National Review Online is calling on the Supreme Court to uphold states' rights to ban same-sex marriage because, in its view, recognizing marriage equality would redefine the institution to favor lesser “emotional unions” and adopted children over married procreation.
On April 28, the Supreme Court heard oral arguments in Obergefell v. Hodges, a case that could finally allow same-sex couples to marry in every state or, at minimum, require states that ban same-sex marriage to recognize the legality of same-sex marriages performed legally elsewhere. During arguments, Mary Bonauto, the lawyer representing the same-sex couples challenging state marriage bans, asserted that such bans “contravene the basic constitutional commitment to equal dignity” and that “the abiding purpose of the 14th Amendment is to preclude relegating classes of persons to second-tier status.”
Several justices were receptive to Bonauto's argument, including conservative Justice Anthony Kennedy, who is widely expected to cast the deciding vote in the case.

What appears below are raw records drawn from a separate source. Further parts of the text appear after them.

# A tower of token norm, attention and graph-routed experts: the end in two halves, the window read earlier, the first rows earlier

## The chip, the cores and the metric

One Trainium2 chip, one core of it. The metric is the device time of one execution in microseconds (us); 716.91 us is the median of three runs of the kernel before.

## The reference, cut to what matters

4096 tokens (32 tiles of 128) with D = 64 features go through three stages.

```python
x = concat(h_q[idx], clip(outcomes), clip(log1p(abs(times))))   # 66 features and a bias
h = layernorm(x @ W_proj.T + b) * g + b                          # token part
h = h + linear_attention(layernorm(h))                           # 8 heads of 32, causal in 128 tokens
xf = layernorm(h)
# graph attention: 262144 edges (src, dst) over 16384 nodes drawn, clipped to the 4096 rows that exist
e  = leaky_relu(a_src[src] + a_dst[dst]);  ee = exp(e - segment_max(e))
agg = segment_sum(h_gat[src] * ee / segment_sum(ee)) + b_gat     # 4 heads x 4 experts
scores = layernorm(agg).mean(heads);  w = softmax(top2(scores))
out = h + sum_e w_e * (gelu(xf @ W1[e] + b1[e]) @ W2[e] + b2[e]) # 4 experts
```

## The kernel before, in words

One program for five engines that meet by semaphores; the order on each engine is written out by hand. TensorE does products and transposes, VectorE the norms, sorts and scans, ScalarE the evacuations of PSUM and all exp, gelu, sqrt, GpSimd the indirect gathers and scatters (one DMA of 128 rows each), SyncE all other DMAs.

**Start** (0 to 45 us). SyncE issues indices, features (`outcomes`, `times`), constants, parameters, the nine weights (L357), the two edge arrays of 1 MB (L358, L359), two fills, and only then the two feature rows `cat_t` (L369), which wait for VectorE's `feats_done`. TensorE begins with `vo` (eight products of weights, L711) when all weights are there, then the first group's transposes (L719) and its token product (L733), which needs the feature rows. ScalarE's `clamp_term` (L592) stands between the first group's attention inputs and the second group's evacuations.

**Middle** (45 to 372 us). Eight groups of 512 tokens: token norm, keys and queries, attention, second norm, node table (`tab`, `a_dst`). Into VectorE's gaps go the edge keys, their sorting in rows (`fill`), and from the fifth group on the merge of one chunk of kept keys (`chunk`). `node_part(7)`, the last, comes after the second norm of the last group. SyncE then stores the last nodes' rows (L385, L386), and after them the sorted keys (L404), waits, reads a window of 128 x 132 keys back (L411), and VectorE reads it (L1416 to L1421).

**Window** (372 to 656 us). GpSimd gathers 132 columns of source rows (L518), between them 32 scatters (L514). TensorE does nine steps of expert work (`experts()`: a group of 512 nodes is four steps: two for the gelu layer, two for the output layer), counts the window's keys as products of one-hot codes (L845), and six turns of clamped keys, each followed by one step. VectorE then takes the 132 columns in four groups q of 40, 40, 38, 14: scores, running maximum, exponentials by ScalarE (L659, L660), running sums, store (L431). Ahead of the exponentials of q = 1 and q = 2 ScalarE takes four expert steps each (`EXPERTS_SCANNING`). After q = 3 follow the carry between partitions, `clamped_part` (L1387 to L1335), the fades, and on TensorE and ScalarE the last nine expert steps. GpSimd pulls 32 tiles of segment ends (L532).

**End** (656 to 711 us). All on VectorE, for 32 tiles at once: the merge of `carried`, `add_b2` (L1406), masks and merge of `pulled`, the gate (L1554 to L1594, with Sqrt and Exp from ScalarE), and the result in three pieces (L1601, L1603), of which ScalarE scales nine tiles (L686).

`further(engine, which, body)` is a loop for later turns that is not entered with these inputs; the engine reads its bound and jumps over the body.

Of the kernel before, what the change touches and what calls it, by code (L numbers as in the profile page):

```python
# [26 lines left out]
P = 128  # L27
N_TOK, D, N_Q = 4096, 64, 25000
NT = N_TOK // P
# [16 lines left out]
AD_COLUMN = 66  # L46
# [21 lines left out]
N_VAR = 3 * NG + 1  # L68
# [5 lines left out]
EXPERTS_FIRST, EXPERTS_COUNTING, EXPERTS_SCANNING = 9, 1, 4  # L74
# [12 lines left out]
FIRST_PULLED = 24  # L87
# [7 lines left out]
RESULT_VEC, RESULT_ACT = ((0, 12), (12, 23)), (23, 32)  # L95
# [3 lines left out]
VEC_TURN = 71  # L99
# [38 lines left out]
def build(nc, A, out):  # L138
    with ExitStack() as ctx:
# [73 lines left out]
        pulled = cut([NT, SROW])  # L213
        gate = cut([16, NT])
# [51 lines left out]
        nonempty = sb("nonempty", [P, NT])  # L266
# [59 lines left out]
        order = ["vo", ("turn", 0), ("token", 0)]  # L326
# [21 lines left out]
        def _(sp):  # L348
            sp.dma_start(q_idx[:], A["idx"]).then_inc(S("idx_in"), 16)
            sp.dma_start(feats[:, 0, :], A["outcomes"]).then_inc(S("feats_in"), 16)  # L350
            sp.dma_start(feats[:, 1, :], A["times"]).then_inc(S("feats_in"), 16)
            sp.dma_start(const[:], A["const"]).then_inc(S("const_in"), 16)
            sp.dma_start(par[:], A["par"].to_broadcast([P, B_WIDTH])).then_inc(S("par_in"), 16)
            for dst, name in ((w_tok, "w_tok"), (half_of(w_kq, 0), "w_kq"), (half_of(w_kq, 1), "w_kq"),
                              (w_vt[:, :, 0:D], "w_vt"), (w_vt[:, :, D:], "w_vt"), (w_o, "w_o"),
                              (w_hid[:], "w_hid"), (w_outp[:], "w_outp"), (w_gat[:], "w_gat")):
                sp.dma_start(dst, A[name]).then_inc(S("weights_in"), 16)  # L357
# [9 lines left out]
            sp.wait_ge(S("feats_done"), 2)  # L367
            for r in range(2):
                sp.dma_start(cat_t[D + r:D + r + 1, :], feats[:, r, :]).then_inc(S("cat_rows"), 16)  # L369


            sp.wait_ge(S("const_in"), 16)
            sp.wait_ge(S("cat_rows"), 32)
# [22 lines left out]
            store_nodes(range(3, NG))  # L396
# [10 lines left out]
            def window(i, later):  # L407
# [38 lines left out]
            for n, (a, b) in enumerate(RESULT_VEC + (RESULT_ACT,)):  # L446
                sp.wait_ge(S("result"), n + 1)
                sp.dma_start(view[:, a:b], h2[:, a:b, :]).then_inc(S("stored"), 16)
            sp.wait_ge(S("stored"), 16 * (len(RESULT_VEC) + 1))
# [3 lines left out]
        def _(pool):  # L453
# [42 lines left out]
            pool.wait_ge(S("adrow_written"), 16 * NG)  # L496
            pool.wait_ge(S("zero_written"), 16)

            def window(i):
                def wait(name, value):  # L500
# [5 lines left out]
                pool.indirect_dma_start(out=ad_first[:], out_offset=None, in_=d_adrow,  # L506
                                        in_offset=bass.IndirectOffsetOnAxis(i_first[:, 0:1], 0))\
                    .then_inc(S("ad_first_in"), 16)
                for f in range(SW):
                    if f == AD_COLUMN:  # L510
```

But NRO is less convinced. In an April 28 editorial, the editors called on the justices to “refrain from taking [the] reckless step” of recognizing that the fundamental right to marry should be extended to gay couples. The editorial also rejected the idea that gay couples who can't get married are routinely denied the same dignity that “traditional” married couples enjoy, and argued that the “older view” of marriage -- which prioritizes “the type of sexual behavior that often gives rise to children” -- is “rationally superior to the newer one” :
An older view of marriage has steadily been losing ground to a newer one, and that process began long before the debate over same-sex couples. On the older understanding, society and, to a lesser extent, the government needed to shape sexual behavior -- specifically, the type of sexual behavior that often gives rise to children -- to promote the well-being of those children. On the newer understanding, marriage is primarily an emotional union of adults with an incidental connection to procreation and children.
We think the older view is not only unbigoted, but rationally superior to the newer one. Supporters of the older view have often said that it offers a sure ground for resisting polygamy while the newer one does not. But perhaps the more telling point is that the newer view does not offer any strong rationale for having a social institution of marriage in the first place, let alone a government-backed one.
The editorial's argument is almost identical to the position of Michigan Solicitor General John Bursch, who defended his state's ban on same-sex marriage by arguing that the state had an overwhelming interest in promoting procreation within the bounds of opposite-sex marriage. According to Bursch, allowing same-sex marriage would constitute a “new definition” of marriage focused on “emotional commitment” rather than biological procreation -- an outcome that Bursch claimed could “delink” parents from their children and cause more children to be born “out-of-wedlock.”
Bursch was unable to explain what his restrictive definition meant for the many married American couples who are unable to procreate, or for those who choose to adopt children, as Chief Justice John Roberts has done.
Adopting Bursch's argument wholesale might not be a winning strategy for NRO if the goal is to convince the court to avoid “redefining” the institution of marriage. As both Justices Elena Kagan and Sonia Sotomayor pointed out in oral arguments, states have more than just a procreative interest in marriage -- which is why marriage isn't currently limited to opposite-sex couples who want and are biologically capable of having children. And as Justice Stephen Breyer pointed out, stating the obvious, “Some non-gay couples have children, many, and some don't. And some gay people marry and have children, and some don't.” Justice Ruth Bader Ginsburg added that under Bursch's theory, older couples could also be discriminated against.
But perhaps the most significant rejection of the definition of marriage that NRO has chosen to defend was swing vote Justice Kennedy. Making it clear that it was in fact Bursch who was “redefining” marriage, Kennedy repeatedly and forcefully rejected the notion that there is nothing inherently special about marriage other than the fact that it often produces biological children, noting that “the whole purpose of marriage” is to bestow dignity on couples who want to participate in the institution, whether or not their ultimate goal is to have children:
JUSTICE KENNEDY: But that -- that assumes that same-sex couples could not have the more noble purpose, and that's the whole point. Same-sex couples say, of course, we understand the nobility and the sacredness of the marriage. We know we can't procreate, but we want the other attributes of it in order to show that we, too, have a dignity that can be fulfilled.
I thought that was the whole purpose of marriage. It bestows dignity on both man and woman in a traditional marriage.
MR. BURSCH: It's supposed to --
JUSTICE KENNEDY: It's dignity-bestowing, and these parties say they want to have that same ennoblement.